The most notable and consistent postwar trend is the decline
in net investment, even while gross investment remained mostly flat with slight
decline, and capital consumption increased slightly. Those two small trends
compound to result in the quite large (35%) decline in net investment as a
percent of GDP from the 50s to the 00s.

Before taking a detailed look at the sectors
comprising that total, it’s worth looking just at gross investment for those
sectors (Figure 2). The big postwar trend is the rise in the level of business
investment, and also its share of total investment—from 45% of the total in the
50s to near or above 60% from the 70s through the 00s. By contrast, in 1961
Kuznets identified the increasing share of gvernment investment as a or perhaps
the dominant trend in the decades he was examining. The long-term postwar trend
has moved in the opposite direction.

Figure 2.

Government gross investment as a percent of GDP (not
including defense) has declined or been flat since the 50s; the decline is
significantly more pronounced if you include government defense investment.

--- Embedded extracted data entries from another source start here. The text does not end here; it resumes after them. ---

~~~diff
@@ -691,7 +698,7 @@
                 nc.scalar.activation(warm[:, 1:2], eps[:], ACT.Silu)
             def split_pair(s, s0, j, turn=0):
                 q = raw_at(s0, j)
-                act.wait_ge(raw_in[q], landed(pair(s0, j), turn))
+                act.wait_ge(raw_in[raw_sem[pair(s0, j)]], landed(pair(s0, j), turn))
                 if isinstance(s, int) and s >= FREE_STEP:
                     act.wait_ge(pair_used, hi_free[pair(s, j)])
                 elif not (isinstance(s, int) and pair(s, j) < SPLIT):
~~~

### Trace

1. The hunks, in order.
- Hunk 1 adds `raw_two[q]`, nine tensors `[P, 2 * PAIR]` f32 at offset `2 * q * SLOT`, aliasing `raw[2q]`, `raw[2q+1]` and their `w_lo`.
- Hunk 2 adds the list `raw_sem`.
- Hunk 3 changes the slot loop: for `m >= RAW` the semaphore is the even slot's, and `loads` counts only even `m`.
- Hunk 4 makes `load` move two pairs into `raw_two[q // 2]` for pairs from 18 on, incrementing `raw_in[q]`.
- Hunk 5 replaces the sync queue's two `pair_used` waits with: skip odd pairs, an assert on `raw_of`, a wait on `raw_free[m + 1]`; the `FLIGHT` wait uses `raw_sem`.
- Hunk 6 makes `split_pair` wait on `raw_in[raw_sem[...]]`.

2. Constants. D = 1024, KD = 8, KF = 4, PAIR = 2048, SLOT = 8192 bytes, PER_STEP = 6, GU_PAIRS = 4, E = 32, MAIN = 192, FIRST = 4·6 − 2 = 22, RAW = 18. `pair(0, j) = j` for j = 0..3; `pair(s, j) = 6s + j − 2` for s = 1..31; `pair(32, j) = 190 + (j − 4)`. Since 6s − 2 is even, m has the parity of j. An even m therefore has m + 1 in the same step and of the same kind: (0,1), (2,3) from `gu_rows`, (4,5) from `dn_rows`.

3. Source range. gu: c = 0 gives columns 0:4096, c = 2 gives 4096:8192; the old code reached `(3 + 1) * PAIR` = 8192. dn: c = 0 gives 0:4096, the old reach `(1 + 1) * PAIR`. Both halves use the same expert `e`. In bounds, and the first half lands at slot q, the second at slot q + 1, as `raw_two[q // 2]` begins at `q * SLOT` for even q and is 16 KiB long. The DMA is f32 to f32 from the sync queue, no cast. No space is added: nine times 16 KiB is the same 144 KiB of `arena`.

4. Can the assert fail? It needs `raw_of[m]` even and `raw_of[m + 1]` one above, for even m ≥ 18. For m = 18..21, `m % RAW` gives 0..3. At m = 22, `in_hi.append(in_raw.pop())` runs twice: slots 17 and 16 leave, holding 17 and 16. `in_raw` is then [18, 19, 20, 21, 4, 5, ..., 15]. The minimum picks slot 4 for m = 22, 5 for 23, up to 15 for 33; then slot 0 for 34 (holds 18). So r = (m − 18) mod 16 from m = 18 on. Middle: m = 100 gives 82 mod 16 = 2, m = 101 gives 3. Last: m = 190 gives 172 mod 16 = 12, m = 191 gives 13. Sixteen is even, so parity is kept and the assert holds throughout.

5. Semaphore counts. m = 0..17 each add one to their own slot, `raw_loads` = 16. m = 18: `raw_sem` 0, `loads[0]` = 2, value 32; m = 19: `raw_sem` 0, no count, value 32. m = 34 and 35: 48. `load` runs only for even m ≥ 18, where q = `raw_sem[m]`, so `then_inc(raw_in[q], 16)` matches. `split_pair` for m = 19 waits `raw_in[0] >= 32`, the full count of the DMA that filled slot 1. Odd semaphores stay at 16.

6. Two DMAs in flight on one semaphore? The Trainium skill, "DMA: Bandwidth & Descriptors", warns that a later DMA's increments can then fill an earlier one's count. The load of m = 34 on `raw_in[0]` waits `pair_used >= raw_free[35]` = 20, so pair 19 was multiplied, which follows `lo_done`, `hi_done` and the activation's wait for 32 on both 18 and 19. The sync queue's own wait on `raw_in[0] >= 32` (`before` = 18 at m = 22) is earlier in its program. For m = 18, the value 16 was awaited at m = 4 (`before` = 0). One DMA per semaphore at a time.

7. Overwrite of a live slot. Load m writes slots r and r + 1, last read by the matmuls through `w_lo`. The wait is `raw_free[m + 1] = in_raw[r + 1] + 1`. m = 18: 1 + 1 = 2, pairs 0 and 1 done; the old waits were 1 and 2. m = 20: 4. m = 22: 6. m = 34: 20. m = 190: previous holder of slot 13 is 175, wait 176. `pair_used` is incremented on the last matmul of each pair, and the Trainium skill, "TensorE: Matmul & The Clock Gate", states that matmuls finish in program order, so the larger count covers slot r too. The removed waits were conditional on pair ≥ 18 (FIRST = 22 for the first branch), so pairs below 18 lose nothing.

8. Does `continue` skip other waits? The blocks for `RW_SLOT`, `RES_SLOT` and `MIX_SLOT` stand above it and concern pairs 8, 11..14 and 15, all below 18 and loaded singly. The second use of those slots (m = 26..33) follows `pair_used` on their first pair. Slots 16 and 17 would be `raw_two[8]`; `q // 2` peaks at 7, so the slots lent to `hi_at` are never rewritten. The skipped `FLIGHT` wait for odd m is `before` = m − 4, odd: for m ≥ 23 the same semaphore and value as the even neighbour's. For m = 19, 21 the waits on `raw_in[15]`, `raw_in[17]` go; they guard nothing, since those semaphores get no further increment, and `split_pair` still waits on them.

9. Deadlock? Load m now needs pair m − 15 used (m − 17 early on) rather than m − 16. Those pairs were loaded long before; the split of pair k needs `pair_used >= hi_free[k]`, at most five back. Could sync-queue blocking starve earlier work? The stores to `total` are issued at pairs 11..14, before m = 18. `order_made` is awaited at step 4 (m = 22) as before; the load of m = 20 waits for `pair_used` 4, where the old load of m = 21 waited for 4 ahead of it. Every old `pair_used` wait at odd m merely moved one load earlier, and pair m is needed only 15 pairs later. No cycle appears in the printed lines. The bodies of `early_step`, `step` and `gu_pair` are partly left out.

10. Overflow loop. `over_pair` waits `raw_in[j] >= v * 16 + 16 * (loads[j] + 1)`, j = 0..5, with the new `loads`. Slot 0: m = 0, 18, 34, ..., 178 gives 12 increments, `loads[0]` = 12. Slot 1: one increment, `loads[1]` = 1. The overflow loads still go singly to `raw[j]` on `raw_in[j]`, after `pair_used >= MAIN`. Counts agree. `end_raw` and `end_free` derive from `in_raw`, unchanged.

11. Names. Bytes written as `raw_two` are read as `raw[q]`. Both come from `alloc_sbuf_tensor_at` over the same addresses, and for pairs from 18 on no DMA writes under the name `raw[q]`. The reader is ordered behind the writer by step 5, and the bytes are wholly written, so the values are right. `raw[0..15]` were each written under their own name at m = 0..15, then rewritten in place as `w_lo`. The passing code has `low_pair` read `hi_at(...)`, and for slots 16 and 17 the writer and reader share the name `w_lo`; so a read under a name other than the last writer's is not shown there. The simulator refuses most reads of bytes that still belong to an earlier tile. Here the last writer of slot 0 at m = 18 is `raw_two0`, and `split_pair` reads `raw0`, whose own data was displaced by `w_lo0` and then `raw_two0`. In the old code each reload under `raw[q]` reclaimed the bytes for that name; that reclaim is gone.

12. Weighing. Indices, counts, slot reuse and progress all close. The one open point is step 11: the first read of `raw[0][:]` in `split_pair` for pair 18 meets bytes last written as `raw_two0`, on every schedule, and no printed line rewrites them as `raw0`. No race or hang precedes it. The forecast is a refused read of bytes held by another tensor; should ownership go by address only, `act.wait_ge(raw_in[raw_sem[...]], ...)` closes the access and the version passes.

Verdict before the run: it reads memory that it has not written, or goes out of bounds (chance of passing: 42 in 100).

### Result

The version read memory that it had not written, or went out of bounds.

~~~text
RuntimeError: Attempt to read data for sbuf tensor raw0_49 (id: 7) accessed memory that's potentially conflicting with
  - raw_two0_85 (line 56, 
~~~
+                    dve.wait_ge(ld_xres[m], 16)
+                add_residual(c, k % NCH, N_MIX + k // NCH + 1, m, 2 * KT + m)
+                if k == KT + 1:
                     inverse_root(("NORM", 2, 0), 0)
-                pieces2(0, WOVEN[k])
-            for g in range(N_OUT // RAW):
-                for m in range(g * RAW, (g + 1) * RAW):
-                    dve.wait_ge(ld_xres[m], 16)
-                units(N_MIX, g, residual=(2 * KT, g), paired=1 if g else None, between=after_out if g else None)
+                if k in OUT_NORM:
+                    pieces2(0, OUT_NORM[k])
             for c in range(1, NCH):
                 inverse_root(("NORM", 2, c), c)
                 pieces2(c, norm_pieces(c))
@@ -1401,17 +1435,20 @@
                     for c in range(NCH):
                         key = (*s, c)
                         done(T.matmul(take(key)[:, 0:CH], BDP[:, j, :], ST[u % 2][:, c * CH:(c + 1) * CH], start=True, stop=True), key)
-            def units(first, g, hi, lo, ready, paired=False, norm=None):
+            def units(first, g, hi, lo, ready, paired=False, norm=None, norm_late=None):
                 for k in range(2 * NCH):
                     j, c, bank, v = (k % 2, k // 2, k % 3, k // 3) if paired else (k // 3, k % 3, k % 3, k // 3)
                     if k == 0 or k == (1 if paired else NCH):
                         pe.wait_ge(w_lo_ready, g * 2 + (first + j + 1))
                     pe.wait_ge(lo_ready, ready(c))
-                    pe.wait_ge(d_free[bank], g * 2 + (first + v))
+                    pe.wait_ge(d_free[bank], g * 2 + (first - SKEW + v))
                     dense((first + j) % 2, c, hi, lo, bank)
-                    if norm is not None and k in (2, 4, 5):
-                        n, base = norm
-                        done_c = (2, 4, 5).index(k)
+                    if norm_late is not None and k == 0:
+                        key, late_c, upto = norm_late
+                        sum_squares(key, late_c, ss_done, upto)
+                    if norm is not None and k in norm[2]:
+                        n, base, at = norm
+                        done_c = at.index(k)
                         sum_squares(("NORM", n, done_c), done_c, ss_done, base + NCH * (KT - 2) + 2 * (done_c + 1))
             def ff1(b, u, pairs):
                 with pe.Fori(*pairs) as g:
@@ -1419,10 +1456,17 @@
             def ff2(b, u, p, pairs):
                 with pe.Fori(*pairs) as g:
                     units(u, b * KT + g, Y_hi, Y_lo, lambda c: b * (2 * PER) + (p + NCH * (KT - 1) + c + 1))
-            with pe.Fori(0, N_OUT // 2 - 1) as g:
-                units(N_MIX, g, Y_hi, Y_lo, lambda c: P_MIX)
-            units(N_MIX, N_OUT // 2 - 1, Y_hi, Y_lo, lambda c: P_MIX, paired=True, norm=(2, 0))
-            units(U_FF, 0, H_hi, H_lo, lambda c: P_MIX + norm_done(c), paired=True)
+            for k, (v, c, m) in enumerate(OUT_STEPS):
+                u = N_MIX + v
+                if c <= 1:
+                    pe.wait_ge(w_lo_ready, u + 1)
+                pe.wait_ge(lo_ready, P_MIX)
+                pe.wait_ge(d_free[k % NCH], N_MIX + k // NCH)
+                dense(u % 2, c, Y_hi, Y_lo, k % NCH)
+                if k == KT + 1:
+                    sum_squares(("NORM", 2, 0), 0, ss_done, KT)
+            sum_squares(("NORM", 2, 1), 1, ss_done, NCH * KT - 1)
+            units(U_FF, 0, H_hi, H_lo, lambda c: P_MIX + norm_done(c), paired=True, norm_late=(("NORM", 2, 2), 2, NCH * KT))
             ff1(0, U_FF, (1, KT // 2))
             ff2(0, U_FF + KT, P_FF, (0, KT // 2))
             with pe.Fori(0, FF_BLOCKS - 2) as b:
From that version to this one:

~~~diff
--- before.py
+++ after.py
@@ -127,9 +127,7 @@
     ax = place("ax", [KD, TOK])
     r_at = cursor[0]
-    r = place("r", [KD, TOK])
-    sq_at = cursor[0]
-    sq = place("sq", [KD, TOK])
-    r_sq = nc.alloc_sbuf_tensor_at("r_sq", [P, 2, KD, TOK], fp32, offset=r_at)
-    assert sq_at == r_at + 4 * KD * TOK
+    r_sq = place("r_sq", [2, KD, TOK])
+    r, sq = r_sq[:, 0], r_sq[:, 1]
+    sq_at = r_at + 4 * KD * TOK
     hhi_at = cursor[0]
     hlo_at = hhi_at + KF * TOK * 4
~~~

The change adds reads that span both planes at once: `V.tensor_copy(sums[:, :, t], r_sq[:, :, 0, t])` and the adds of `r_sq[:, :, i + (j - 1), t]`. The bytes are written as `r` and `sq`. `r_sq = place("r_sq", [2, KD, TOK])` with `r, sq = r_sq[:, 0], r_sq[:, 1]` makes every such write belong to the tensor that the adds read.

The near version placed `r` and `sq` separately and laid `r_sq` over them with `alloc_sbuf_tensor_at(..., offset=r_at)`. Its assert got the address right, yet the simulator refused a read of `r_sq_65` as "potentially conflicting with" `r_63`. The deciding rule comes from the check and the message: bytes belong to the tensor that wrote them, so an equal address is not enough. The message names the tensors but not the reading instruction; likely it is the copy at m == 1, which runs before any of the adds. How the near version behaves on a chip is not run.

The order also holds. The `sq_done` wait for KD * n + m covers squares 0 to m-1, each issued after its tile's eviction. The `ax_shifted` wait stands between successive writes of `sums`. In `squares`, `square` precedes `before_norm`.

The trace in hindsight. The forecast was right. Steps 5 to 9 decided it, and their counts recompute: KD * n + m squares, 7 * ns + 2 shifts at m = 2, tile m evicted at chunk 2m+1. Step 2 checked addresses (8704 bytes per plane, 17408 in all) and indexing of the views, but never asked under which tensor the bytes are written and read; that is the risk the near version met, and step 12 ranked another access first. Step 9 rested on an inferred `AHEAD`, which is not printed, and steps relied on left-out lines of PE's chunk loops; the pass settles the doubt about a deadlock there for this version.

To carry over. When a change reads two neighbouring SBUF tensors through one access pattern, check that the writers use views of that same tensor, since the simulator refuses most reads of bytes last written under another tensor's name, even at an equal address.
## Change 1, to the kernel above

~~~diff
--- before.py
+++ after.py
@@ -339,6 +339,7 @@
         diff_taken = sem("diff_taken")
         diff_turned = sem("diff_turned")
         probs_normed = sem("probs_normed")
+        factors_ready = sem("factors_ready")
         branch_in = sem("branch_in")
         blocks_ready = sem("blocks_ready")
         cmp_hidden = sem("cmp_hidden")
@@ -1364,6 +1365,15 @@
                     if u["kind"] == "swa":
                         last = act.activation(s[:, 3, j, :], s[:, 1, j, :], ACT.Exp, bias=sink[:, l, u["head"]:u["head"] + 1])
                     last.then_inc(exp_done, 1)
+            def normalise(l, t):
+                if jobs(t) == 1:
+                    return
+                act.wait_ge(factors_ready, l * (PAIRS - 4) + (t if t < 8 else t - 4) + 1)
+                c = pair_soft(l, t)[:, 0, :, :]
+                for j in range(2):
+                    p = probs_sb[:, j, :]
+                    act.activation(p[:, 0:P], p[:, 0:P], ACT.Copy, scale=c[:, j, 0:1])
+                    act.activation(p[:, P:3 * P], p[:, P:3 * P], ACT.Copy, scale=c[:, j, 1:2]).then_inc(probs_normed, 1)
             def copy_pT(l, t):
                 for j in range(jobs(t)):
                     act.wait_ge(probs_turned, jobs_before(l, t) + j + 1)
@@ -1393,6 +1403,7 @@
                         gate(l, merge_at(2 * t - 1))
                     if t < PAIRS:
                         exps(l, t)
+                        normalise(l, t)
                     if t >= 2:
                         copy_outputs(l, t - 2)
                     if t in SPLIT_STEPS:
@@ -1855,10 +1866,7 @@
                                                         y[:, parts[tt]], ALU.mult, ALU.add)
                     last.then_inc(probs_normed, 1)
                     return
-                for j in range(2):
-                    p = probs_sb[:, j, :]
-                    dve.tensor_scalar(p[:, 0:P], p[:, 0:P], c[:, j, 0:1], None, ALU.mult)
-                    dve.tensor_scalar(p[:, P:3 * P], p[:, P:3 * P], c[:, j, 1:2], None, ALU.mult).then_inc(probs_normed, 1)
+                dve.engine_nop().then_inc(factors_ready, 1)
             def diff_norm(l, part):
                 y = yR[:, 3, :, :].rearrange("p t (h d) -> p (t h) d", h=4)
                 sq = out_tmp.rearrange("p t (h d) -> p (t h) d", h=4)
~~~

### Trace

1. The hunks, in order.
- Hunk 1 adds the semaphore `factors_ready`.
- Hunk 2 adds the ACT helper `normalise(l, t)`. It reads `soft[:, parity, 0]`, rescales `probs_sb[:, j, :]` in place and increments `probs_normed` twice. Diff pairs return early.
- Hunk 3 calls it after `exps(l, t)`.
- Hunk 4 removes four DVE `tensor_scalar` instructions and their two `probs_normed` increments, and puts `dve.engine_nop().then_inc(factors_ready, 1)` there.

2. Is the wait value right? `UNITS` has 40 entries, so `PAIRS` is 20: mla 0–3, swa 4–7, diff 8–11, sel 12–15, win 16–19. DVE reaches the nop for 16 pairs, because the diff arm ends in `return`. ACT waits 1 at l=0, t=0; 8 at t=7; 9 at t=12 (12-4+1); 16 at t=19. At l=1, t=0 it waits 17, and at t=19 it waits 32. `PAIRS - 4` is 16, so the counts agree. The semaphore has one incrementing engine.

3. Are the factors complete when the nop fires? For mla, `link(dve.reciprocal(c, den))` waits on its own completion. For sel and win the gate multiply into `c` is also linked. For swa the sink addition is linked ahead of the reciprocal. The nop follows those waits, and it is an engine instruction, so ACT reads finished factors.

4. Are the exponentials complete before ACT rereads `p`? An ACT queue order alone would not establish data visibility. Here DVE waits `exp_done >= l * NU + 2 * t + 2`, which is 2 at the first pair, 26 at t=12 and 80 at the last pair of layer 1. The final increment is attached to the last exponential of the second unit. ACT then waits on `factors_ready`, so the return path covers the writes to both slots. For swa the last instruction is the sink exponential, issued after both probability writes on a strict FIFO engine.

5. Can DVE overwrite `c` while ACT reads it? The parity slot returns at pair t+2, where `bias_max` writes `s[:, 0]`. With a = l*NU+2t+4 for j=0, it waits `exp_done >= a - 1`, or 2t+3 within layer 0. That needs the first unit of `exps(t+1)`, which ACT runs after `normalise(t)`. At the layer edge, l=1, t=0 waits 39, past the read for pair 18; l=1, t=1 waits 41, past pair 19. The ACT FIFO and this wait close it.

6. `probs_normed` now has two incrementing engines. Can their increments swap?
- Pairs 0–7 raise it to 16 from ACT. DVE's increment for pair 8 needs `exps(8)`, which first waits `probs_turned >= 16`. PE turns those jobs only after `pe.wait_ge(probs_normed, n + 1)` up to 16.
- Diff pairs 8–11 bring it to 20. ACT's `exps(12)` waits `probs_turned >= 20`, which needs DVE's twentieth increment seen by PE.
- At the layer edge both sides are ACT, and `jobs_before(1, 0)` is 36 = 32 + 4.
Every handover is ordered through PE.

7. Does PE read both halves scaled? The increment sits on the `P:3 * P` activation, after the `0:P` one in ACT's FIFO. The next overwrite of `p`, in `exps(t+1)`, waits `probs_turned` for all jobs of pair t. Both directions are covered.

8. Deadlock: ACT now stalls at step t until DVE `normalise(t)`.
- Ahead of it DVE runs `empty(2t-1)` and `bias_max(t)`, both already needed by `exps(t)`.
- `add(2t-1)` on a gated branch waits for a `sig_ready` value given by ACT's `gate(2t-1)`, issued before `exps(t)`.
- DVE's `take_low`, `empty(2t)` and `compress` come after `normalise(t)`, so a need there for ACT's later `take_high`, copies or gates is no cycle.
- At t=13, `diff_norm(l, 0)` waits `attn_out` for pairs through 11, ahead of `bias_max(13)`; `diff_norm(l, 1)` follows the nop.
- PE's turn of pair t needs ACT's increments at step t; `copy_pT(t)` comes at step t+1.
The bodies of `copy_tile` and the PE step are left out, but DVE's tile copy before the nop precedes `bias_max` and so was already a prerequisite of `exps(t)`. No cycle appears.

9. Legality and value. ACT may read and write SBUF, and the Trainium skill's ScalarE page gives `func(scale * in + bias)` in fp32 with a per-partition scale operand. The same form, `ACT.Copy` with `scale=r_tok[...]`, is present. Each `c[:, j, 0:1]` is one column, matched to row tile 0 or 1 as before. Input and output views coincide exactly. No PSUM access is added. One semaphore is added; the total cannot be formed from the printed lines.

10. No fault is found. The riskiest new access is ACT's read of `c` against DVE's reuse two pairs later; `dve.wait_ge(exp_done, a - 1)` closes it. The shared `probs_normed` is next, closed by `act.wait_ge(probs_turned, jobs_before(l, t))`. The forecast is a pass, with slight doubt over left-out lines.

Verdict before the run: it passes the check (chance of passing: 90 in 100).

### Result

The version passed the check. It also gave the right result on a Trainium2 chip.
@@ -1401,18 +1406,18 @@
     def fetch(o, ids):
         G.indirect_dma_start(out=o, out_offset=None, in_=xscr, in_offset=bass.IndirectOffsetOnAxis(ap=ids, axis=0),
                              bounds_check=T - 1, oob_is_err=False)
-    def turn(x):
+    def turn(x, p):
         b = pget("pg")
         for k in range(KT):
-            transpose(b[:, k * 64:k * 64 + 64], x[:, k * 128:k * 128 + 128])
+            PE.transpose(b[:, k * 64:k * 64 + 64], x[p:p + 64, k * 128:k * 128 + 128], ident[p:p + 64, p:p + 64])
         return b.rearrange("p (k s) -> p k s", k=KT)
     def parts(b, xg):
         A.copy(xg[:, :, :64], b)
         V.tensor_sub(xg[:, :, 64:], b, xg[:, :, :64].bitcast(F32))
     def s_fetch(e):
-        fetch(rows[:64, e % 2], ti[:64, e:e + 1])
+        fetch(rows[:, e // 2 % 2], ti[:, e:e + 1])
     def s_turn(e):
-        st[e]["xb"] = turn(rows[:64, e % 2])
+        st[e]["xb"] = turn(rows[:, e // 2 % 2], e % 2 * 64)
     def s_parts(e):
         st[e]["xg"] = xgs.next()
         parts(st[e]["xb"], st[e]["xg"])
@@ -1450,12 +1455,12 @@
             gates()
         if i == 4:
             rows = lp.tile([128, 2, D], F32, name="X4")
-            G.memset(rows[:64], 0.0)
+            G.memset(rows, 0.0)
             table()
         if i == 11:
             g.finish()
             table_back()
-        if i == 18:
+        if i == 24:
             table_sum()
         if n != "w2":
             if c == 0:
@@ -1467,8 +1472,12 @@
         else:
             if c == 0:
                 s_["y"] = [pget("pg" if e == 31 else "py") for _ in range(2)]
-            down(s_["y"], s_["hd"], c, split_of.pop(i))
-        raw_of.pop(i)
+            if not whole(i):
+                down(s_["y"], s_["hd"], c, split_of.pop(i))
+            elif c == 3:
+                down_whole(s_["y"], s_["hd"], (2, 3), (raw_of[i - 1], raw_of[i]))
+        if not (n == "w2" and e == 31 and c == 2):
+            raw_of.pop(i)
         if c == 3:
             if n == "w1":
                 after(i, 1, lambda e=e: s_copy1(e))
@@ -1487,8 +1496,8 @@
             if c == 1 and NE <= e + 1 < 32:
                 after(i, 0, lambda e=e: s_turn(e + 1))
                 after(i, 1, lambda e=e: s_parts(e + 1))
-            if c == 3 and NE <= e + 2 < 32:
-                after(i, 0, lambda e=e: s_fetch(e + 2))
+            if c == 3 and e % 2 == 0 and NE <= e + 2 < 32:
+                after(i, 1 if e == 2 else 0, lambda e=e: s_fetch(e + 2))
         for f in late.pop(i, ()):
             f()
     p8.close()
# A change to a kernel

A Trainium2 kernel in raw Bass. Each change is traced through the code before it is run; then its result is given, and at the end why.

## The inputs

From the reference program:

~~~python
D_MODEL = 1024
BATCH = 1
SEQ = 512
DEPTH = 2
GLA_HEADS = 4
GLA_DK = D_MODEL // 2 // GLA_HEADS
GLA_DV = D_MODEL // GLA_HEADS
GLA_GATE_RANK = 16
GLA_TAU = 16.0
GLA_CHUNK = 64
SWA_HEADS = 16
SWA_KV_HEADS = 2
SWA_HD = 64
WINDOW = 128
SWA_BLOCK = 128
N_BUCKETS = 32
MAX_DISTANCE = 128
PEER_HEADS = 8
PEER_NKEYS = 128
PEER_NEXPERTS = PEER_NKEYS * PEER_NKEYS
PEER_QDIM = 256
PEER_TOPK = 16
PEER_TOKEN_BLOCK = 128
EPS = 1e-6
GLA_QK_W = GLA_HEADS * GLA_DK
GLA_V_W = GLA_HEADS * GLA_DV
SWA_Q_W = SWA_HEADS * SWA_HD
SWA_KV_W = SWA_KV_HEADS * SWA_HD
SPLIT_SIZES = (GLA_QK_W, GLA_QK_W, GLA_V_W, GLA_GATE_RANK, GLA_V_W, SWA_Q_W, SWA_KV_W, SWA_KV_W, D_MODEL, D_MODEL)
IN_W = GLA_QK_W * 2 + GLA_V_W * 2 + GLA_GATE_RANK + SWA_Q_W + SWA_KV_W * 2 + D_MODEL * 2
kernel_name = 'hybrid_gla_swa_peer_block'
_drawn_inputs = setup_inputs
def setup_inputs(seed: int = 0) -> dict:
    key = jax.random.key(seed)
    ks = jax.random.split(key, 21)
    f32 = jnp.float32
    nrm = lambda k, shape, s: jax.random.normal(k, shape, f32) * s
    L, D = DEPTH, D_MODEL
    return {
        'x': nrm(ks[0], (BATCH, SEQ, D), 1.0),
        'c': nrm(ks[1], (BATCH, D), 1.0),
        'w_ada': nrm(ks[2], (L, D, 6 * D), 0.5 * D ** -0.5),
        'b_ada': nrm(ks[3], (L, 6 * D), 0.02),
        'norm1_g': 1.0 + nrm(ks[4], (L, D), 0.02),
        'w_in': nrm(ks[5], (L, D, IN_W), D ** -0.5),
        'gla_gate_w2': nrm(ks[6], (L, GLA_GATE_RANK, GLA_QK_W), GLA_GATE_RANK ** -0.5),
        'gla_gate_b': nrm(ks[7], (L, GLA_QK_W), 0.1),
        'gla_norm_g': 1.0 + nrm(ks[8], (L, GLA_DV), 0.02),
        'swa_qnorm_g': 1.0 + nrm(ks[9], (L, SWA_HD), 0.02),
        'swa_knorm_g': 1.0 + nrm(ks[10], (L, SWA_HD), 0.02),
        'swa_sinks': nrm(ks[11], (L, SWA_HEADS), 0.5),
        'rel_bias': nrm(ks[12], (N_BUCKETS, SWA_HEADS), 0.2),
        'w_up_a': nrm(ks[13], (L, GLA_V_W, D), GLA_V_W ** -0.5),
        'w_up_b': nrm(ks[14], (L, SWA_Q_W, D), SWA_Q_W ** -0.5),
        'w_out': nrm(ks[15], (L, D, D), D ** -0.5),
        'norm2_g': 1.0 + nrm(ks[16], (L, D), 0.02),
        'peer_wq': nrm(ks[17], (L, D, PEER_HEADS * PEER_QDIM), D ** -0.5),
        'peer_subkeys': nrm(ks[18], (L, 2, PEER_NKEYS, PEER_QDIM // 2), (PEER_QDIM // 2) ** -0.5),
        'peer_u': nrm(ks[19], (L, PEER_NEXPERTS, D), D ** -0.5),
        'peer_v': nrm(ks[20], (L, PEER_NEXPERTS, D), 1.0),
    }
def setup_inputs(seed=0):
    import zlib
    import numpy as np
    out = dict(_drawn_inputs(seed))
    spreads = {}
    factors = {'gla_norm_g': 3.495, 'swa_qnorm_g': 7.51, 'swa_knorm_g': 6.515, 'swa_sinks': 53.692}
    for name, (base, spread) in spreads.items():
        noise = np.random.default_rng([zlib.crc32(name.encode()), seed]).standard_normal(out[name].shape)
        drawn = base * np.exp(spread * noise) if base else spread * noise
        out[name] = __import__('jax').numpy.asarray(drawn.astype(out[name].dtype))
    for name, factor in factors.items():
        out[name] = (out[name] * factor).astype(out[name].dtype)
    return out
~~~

The change in defense investment as a percent of GDP has
been an almost mirror image of business investment, declining 53% from the 50s
to the 60s alone, and 80% from the 50s to the 00s. (Since it’s so much smaller
than business investment, the smaller absolute decline yielded a far more
profound proportional decline.)

Also perhaps surprising given recent events in the
residential real-estate market, the share of gross residential investment has
been mostly flat or declining since the 60s, following a postwar surge in the
50s.

The trend for private-sector investment (residential and
non-residential, Figure 3) is similar though somewhat less pronounced than the
trend in total investment: a decline in net investment, effected by both a
decline in gross investment and a somewhat larger increase in capital
consumption.

Figure 3.

This brings us to the largest and arguably most important
investment segment: private non-residential, a.k.a. business investment (Figure
4). These assets are important because they’re used to produce other assets and
consumption goods. They are a crucial component of the national engine of
production and prosperity.

Figure 4.

Again we see a familiar trend, but more pronounced. Gross
investment rises into the 80s and dips slightly thereafter, but net investment,
dragged down by faster capital consumption, declines significantly from the 70s
on. The net investment level in the 00s is 40% below the 70s.

….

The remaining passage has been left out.